Endogenous opioids also play a role in the reward circuit. Release of these transmitters leads to higher levels of striatal dopamine, that is, to what we think is rewarding. And indeed, the rewarding properties of alcoholic beverages (13) and of sweet (or palatable) foods (14) are thought to be mediated by this pathway. However, opioids also play a role in pleasure. Naltrexone, an opioid blocker, reduces short-term food intake, but more importantly, this effect may be limited to palatable foods. Naltrexone treatment does lead to reduced pleasantness ratings for foods, but it does not appear to affect hunger [see (15) for a review].

v Neuroanatomy
Anatomy is another point of comparison between food and drug cravings. Although there have been numerous brain imaging studies on subjects who were thinking about food (16), few of them have made an attempt to limit the images to craving. In an fMRI study by Pelchat et al. (2), great care was taken to isolate craving-related activation from activation related to hunger or liking. Two groups of subjects were studied. One was on a nutritionally adequate however monotonous diet for one.5 d before imaging and therefore the alternative cluster consumed Associate in Nursing unrestricted diet with sampling of the monotonous diet thus that they would become familiar with it

v Learning
Food and drug cravings may also be learned in similar ways. Conditioning effects have been used to explain the once puzzling compulsion to use drugs long after withdrawal (19). The classic example is that a highly motivated individual goes through withdrawal and finishes rehab with flying colors. He sets forth into the outside world with no intention of relapsing.

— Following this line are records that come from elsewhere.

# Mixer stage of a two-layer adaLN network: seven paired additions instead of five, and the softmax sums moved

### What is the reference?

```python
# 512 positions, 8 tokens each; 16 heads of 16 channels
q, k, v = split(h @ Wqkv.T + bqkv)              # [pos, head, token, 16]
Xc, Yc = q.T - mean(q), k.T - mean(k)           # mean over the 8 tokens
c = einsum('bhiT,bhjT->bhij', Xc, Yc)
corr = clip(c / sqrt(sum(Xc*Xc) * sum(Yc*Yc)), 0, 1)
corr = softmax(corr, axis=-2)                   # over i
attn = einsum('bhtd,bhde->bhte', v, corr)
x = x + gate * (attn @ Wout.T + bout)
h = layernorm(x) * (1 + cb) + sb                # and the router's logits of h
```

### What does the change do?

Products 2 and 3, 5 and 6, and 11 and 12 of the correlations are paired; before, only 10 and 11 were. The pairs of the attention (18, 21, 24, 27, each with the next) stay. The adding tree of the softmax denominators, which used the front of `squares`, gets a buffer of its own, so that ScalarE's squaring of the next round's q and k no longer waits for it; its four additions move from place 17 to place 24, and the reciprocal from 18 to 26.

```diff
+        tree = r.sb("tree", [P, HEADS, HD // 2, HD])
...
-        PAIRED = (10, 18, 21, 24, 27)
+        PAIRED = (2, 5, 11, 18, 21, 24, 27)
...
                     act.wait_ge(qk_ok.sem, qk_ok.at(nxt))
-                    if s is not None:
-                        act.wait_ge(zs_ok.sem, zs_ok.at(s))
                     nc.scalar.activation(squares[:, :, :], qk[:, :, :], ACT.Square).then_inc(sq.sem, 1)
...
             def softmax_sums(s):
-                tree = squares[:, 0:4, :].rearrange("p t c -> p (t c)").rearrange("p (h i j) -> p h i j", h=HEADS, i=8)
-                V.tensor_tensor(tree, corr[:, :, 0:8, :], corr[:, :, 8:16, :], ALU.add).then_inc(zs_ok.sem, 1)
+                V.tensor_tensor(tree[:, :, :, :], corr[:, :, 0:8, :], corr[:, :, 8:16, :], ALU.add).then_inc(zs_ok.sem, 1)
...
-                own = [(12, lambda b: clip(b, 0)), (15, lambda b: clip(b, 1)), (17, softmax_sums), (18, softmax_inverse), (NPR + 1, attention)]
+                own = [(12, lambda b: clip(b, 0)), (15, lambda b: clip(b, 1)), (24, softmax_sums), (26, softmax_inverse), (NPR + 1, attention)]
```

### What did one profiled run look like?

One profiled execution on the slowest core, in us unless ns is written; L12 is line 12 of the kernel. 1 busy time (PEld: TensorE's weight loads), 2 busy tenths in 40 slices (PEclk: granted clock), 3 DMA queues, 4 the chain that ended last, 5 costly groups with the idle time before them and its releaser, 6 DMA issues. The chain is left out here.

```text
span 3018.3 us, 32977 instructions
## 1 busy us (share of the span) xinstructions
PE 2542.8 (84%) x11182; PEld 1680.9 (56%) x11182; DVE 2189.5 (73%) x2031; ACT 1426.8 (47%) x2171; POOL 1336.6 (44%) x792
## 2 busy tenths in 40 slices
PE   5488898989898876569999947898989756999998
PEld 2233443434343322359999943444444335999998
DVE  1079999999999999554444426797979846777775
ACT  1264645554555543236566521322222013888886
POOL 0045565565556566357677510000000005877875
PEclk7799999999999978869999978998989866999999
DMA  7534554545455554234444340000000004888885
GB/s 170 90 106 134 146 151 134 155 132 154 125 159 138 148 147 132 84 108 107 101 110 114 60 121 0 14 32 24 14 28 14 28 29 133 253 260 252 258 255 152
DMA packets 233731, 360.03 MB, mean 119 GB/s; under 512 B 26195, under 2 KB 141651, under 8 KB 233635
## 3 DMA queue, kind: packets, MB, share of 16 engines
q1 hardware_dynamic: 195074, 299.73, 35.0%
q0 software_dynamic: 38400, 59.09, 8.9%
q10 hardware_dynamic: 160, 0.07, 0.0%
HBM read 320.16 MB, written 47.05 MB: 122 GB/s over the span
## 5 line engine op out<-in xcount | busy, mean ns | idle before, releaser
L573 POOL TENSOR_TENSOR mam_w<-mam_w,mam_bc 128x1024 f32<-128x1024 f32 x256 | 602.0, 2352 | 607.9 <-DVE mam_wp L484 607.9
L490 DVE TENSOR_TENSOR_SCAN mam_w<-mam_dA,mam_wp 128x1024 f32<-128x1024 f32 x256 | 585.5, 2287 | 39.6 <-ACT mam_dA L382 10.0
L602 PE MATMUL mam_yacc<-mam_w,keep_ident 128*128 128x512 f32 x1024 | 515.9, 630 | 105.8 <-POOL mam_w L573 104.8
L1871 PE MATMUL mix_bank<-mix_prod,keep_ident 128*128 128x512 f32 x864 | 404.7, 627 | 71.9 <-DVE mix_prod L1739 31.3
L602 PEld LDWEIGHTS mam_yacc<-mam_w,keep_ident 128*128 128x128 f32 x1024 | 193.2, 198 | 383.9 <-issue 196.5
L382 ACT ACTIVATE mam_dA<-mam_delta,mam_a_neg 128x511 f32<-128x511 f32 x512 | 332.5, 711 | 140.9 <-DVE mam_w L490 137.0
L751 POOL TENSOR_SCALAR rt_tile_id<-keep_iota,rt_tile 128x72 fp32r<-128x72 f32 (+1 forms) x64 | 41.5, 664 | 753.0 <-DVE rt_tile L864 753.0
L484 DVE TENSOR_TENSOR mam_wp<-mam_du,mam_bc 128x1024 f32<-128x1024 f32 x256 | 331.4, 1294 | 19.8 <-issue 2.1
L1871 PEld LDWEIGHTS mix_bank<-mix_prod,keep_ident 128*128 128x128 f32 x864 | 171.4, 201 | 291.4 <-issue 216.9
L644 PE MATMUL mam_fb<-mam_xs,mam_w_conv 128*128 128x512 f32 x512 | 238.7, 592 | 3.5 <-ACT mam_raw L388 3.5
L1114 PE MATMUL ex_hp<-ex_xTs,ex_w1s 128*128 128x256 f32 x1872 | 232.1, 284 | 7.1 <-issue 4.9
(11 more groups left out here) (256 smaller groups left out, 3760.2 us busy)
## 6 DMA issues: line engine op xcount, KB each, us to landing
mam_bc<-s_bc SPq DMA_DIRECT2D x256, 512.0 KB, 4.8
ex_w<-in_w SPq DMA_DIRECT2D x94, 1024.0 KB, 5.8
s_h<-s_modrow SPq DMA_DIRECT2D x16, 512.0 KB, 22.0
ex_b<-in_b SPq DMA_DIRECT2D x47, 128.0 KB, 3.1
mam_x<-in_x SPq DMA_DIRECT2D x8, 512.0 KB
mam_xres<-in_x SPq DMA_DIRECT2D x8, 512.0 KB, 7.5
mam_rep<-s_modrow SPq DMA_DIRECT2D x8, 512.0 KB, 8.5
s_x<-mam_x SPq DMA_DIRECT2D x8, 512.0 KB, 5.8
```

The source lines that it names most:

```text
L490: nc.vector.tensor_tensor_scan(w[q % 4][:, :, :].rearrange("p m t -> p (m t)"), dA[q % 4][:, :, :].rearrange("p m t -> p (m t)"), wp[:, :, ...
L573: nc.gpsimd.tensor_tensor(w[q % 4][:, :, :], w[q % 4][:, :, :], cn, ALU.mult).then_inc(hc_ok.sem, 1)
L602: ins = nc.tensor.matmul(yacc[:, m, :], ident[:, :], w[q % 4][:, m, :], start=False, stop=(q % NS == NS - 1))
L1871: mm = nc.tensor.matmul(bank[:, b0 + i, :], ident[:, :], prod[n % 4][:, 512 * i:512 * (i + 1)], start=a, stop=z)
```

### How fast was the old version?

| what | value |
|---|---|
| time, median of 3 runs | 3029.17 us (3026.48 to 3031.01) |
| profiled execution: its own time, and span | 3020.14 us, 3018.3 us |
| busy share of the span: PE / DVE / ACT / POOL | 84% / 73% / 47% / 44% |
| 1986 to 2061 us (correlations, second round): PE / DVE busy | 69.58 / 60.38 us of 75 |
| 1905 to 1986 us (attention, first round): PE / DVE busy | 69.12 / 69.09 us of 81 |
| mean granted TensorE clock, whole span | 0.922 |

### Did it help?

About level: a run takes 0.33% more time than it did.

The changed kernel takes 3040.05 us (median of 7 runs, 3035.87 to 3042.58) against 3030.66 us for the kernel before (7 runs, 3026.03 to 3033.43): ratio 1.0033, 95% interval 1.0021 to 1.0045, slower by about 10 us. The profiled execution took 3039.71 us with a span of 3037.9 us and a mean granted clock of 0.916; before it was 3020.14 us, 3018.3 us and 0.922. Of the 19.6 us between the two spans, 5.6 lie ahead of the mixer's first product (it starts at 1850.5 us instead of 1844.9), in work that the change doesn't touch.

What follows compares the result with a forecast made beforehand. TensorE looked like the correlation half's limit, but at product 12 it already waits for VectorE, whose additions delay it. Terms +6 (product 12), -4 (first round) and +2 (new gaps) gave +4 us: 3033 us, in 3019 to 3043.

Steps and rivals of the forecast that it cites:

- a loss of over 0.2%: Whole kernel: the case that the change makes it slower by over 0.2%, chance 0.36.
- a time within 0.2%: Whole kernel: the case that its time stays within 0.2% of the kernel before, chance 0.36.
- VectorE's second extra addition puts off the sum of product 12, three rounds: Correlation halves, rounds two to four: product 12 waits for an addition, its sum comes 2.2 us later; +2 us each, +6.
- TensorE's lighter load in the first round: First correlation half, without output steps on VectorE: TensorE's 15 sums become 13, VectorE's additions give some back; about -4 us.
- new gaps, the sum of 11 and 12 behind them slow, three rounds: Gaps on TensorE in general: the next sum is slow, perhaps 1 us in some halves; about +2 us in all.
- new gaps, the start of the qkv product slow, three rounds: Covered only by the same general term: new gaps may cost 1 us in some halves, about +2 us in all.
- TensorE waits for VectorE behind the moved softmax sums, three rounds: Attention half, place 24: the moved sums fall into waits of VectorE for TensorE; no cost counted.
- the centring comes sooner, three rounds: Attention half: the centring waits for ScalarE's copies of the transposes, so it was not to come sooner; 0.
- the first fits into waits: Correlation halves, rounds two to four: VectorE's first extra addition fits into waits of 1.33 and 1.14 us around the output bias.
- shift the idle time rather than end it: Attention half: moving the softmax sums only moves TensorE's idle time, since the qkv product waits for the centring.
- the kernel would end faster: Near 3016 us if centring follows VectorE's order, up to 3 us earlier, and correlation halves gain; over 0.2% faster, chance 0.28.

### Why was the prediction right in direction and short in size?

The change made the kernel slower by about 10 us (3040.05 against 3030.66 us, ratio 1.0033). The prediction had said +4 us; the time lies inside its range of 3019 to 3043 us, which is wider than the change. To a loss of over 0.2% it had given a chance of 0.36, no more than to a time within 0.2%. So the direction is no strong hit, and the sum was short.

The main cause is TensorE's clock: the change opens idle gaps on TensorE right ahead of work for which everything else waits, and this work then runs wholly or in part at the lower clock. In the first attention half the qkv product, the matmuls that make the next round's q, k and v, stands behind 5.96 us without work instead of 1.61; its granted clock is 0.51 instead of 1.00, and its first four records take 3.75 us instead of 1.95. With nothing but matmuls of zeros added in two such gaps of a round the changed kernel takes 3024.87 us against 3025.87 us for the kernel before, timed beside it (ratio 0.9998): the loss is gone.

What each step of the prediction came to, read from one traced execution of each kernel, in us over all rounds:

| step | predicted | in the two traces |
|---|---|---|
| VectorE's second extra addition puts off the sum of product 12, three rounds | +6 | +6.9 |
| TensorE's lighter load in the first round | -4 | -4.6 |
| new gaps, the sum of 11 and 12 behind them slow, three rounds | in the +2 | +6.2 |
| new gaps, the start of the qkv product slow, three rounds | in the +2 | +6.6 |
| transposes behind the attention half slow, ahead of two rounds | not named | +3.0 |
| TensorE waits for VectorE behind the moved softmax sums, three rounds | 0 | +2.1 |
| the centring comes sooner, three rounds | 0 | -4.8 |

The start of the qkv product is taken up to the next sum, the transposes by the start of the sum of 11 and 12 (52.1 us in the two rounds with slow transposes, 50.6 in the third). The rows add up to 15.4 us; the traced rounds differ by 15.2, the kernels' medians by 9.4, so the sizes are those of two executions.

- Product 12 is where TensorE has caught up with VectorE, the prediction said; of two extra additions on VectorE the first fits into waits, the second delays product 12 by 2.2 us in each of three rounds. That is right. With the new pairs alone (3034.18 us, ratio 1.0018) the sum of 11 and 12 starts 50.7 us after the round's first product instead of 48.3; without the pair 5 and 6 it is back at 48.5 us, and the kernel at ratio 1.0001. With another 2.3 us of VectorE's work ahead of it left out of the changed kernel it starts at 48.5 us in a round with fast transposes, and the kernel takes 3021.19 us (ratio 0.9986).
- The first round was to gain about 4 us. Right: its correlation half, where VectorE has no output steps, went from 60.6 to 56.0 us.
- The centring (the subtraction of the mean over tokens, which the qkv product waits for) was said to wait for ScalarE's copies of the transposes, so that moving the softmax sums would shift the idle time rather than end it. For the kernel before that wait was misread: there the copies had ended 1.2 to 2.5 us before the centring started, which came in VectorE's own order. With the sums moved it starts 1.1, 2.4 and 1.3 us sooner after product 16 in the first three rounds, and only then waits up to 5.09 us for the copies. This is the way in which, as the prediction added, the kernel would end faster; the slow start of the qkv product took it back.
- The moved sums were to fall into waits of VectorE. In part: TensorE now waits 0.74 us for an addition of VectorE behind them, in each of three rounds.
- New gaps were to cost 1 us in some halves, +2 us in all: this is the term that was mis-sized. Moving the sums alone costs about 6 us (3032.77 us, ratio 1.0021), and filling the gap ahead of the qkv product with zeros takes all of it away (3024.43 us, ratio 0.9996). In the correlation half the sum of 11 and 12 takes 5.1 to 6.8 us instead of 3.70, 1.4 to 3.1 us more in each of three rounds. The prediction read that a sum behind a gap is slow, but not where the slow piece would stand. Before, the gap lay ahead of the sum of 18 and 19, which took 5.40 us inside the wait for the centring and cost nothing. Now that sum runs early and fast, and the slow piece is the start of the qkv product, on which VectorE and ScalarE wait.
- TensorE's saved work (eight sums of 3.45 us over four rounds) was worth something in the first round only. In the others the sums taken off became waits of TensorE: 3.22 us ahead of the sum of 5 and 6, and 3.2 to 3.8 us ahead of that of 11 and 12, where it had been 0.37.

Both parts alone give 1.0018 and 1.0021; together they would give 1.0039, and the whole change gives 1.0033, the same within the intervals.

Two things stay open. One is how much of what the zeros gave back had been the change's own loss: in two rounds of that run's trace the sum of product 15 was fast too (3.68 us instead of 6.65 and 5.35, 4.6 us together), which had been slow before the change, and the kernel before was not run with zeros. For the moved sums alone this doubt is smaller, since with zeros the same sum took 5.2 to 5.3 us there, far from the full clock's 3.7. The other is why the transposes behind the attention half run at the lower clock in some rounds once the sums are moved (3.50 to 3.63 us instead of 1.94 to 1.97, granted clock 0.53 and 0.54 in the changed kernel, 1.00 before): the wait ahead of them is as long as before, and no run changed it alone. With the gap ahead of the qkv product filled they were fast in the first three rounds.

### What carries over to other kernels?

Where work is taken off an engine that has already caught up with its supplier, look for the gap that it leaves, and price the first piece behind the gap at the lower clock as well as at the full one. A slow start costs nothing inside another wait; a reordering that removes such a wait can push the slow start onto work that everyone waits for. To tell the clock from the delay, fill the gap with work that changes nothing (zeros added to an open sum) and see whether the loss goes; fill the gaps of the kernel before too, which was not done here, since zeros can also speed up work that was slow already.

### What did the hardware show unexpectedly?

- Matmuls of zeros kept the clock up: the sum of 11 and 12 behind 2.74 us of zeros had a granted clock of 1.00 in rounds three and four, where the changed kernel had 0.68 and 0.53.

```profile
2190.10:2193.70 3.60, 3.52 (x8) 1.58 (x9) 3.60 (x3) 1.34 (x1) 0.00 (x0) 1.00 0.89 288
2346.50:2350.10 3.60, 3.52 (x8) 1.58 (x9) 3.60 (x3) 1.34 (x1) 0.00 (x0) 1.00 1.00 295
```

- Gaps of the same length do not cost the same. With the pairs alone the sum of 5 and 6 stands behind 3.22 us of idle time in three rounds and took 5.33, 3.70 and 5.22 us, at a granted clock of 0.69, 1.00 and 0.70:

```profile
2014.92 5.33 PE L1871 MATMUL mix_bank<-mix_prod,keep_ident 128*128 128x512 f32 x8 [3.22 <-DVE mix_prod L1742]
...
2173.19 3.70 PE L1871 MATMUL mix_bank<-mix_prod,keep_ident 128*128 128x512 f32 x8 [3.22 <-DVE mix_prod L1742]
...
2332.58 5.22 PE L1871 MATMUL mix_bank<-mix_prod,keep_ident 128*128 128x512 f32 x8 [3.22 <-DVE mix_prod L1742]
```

Yet, when he returns to the old neighborhood and old friends, he finds himself craving and using drugs even though he is no longer experiencing withdrawal symptoms.

v Conclusion
There are many parallels between food and drug cravings in humans and in animals (see other articles in this session). Do these parallels demonstrate that food is addictive? Of course, that depends on the definition of “addictive.” Two of the criteria mentioned in the Diagnostic and Statistical Manual of Mental Disorders are tolerance and withdrawal and there is evidence for food withdrawal and tolerance in animals (23,24). However, many of the clinical criteria for addiction/dependence focus on the consequences of continued use or on failure to discontinue use. If there are no negative consequences of eating food and there are no failed attempts to discontinue eating large amounts or certain types of food, there is no diagnosis of addiction. On this basis, most healthy, normal-weight people would not be diagnosed as food addicts and food would not be considered an addictive substance, because, for the most part, it produces positive rather than negative consequences. Drugs of abuse are different from food. The shared neural substrates for food and drug cravings probably evolved to encourage healthy behaviors such as eating and reproduction (25). Drugs of abuse are undesirable because they are able to take over these substrates and to divert efforts away from healthier goals.